As she was very obviously tucking her skirts up into the leather cord around her waist, Cyn ignored the question. Nick stared at her knees. He was still staring when she took off at a run for the jagged wall of rock.

“Cyn? What—?”

She leapt up two piles of rock that made halfway decent steps, then made the final four-foot leap across a crevice filled with roiling sea foam. Her feet skidded on the narrow ledge as she leaned in to hug the rock. A strangled yell followed her, then wheezed into silence.

“Don’t hesitate,” she called over her shoulder, “or you’ll end up very wet.”

“I…Holy…Don’t move.”

“It’s the only way around. Come on.” She scooted along the ledge until her heels hung over the sea. An occasional wave sent flecks of foam straight up the rock to speckle her legs and bunched skirts.

“This is sheer madness!” Nick shouted. “Damn it, Cyn. Stop right there!”

“If you can’t keep up, I understand. There’s no shame in that. You’ve been in the city for a long time. Stay here. I’ll be back in a few hours.” She didn’t have to look back to know that his face had gone red. She’d always been good at goading him.

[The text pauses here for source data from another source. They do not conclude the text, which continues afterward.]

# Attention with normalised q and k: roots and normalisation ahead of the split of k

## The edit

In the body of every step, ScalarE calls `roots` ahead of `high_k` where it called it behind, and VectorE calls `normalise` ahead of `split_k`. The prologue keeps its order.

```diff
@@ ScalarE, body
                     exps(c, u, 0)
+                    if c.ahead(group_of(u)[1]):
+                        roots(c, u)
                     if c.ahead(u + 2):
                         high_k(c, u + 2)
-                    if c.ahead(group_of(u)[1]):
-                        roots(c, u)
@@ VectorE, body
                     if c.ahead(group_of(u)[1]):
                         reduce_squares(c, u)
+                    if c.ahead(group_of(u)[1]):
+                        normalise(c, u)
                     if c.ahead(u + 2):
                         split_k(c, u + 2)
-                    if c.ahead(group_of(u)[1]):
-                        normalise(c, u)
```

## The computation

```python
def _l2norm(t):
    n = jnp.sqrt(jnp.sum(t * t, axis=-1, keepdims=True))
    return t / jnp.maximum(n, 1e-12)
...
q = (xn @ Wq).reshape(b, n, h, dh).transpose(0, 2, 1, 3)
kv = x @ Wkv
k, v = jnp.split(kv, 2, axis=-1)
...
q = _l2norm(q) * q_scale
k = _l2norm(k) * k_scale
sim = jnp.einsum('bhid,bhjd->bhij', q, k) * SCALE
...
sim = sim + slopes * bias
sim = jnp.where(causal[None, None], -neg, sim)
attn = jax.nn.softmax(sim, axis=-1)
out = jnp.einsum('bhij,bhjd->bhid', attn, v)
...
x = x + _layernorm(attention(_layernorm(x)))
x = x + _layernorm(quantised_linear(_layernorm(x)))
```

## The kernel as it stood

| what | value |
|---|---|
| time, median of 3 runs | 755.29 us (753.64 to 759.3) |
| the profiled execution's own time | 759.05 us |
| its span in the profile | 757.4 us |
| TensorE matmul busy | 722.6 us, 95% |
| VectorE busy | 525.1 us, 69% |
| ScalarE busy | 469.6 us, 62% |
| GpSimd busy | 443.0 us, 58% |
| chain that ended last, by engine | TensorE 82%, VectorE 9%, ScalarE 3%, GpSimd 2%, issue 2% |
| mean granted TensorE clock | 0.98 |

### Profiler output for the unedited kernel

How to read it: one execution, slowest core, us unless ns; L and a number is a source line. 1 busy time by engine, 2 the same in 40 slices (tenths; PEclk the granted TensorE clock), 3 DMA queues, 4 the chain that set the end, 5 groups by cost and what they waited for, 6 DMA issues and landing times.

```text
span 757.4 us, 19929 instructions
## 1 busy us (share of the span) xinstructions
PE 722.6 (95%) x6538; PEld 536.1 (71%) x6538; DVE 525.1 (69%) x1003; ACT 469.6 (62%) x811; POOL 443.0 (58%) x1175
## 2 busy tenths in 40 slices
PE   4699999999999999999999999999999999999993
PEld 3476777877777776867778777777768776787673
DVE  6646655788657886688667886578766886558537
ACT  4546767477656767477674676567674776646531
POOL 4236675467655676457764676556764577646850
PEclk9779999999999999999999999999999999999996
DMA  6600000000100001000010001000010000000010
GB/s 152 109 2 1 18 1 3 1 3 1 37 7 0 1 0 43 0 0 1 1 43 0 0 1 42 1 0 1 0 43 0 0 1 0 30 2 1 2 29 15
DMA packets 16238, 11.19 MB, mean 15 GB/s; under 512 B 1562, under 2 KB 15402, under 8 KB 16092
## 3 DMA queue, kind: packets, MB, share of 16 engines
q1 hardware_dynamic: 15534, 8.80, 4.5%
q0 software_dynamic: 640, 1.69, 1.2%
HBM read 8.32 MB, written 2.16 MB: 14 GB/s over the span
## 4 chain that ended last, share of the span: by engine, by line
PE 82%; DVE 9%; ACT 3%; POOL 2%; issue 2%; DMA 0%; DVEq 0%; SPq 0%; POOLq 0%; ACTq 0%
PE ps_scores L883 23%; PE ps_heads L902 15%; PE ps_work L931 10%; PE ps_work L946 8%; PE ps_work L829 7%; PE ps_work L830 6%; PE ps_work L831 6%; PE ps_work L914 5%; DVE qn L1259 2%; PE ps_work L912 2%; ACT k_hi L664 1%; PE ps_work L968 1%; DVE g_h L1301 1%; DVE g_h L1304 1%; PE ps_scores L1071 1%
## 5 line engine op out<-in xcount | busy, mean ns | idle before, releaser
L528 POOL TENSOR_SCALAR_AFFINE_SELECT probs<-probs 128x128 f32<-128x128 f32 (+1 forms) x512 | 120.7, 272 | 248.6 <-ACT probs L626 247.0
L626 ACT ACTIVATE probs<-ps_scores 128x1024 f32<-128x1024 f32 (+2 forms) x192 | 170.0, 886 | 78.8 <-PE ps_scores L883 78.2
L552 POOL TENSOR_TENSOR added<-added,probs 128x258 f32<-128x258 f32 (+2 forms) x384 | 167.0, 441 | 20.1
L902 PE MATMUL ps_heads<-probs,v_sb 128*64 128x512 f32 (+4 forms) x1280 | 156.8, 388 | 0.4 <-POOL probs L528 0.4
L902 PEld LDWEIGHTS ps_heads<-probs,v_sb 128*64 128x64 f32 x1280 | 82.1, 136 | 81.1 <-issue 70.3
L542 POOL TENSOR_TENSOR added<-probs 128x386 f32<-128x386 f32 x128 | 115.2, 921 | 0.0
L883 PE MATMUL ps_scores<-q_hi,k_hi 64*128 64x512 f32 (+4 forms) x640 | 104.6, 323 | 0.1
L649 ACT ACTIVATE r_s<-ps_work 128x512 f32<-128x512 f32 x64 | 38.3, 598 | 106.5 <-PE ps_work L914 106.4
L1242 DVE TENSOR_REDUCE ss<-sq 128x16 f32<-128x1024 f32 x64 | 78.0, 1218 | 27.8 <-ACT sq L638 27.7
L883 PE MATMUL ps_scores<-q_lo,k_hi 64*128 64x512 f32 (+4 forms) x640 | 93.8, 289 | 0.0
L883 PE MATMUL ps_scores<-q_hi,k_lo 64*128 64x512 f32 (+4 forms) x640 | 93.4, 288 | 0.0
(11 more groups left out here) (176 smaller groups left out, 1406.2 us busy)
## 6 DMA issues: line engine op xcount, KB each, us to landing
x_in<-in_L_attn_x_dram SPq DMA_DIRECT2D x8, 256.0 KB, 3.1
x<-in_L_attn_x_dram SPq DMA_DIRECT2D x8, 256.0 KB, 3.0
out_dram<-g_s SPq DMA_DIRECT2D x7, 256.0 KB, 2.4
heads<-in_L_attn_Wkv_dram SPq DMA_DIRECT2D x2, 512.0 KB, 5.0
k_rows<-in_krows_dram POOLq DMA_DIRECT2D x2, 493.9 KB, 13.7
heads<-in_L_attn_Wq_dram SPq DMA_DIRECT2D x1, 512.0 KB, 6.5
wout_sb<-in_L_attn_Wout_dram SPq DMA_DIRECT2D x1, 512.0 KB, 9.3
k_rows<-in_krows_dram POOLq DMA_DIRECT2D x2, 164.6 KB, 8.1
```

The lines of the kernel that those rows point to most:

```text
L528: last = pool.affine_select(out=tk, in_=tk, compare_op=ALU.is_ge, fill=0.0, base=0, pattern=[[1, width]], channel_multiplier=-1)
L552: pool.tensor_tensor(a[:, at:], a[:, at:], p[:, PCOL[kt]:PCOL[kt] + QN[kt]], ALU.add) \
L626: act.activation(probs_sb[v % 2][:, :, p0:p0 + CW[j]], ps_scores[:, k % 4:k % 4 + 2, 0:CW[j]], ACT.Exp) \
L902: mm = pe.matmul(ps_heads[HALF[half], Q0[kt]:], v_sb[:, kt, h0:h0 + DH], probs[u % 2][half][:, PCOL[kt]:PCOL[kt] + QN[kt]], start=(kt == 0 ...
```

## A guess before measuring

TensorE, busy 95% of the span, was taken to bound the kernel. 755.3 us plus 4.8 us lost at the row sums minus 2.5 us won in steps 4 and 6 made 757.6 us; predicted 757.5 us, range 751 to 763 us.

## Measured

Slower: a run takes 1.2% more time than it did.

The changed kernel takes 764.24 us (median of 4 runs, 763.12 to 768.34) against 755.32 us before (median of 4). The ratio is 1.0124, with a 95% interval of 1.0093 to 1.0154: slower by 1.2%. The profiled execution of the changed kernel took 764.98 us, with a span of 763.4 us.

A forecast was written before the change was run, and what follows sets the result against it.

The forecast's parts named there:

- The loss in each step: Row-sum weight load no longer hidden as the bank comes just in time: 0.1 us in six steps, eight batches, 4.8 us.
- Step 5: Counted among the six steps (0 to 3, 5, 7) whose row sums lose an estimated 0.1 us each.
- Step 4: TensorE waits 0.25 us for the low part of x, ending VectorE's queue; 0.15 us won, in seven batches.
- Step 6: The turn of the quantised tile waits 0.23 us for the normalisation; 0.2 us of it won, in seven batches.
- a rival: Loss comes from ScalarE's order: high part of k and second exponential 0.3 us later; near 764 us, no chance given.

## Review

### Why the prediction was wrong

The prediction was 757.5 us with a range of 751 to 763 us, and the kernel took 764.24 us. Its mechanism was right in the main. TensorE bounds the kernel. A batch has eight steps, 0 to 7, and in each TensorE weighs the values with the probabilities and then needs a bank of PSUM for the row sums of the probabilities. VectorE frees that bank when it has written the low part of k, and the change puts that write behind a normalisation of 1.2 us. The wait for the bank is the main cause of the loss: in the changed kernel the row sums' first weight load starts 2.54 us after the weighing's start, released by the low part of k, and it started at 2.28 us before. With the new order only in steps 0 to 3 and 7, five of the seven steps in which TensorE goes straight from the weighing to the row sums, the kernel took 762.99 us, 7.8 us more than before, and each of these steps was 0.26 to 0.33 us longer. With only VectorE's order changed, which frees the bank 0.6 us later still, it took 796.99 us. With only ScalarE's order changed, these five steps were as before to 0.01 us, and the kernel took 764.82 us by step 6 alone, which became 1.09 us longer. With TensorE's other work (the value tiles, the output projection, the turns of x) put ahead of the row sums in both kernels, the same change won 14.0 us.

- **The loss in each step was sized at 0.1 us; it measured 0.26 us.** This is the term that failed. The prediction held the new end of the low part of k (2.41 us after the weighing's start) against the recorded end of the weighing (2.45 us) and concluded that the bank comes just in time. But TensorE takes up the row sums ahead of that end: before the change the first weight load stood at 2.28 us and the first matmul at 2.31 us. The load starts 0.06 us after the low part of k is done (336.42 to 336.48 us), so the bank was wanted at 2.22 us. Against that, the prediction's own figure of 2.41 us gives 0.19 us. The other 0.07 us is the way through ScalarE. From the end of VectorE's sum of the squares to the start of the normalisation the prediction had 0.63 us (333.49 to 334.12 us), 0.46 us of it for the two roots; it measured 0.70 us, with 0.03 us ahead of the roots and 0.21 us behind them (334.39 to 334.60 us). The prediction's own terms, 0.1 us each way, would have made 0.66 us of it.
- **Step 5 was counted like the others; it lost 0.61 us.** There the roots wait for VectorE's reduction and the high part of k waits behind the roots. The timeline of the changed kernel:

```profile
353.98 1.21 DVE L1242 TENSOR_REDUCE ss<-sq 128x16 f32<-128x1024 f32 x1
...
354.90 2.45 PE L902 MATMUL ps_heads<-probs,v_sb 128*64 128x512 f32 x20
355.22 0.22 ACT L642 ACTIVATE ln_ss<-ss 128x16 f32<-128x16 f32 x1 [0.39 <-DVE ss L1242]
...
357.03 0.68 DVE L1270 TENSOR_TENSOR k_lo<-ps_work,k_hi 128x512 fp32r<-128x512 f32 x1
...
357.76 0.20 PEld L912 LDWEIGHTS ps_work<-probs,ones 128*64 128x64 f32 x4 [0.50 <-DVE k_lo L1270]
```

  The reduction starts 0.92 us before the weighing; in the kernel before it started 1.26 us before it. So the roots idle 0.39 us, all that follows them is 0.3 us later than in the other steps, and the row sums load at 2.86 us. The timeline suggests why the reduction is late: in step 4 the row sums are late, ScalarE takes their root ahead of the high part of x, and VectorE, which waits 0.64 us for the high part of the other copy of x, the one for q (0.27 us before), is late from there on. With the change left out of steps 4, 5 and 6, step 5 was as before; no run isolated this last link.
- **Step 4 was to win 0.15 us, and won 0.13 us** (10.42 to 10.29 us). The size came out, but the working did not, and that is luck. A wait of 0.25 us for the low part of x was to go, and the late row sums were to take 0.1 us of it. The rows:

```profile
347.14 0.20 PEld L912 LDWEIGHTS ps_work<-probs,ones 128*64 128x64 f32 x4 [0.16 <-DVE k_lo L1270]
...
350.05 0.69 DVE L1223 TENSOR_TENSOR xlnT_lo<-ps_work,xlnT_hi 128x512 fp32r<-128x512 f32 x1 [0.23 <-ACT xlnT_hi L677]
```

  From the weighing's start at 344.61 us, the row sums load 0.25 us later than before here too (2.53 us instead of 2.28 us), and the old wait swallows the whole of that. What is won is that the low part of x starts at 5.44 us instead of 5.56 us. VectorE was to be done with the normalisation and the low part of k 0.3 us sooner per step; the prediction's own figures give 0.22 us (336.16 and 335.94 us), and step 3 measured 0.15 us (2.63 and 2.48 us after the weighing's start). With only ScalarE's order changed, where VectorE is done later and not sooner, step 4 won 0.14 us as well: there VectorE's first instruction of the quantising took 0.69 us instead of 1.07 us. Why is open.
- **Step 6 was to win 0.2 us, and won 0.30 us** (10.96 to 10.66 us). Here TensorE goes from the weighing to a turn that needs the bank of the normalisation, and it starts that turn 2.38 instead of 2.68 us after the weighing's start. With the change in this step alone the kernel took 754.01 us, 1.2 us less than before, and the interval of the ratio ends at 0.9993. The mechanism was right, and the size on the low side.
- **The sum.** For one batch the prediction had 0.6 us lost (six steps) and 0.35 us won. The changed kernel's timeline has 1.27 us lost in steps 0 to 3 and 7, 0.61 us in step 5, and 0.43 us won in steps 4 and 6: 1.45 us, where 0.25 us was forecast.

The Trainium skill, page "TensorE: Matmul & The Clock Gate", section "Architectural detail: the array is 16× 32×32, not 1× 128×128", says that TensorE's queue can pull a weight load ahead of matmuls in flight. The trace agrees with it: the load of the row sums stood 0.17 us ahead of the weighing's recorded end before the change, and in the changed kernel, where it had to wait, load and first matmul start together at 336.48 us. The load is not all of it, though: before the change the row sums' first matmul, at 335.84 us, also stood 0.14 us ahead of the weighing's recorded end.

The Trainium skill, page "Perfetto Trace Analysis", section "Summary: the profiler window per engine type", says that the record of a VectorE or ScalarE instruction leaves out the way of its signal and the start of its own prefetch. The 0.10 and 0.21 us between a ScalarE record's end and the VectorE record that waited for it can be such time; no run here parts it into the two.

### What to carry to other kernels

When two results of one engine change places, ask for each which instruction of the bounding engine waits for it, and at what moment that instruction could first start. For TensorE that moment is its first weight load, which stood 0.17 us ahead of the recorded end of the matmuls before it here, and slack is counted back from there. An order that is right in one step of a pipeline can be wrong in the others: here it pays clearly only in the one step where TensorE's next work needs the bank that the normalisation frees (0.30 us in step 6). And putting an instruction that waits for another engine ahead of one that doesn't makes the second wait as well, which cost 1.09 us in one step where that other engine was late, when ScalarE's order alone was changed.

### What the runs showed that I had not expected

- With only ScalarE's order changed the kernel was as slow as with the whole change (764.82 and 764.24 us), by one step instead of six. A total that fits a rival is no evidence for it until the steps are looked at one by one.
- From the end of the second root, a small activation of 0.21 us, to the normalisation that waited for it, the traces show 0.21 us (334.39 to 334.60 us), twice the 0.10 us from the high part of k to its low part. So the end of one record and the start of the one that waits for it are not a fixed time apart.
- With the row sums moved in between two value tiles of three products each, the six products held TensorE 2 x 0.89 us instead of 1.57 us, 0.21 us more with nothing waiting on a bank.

“Mrs. Pell will have my scalp if you break an arm,” he’d said each time she’d proposed a race to the top of the great oak tree next to the churchyard. Cynthia would nod and assure him that the village boys would likely not consider his forfeit a genuine loss to a girl. They were too fair-minded for that, surely. And Nick would scowl and kick at dead leaves and refuse her challenge. Until she started up the branches.

Perhaps he hadn’t changed as much as she’d thought, because as soon as she’d worked her way around to the far side of the outcropping, the air echoed with the scrape of his shoes against stone. And with muffled cursing.

She hurried along the last few feet to the relative security of a crooked boulder, which provided a ramp down to the beach.

Nick materialized, a dangerous scowl marring his handsome features.

“It’s actually quite a challenge during high tide,” she called innocently. His face threatened to crack in two.

Making sure to hide her smile, Cyn turned and hurried on before he could catch her. But he’d gotten faster in the past ten years. And her skirts had gotten heavier. By the time she realized the thumps vibrating up the soles of her feet were actually Nick’s footsteps, it was too late. She only managed a few lurching steps before he was on her, cursing.

His hands grabbed at her, and Cynthia spun away, her heart exploding into pattering alarm. Fear mixed with something else. A startled laugh bubbled from her breathless lungs as she scrambled away, a nimble cat escaping a wolf. Except that this wolf’s claws had caught on something.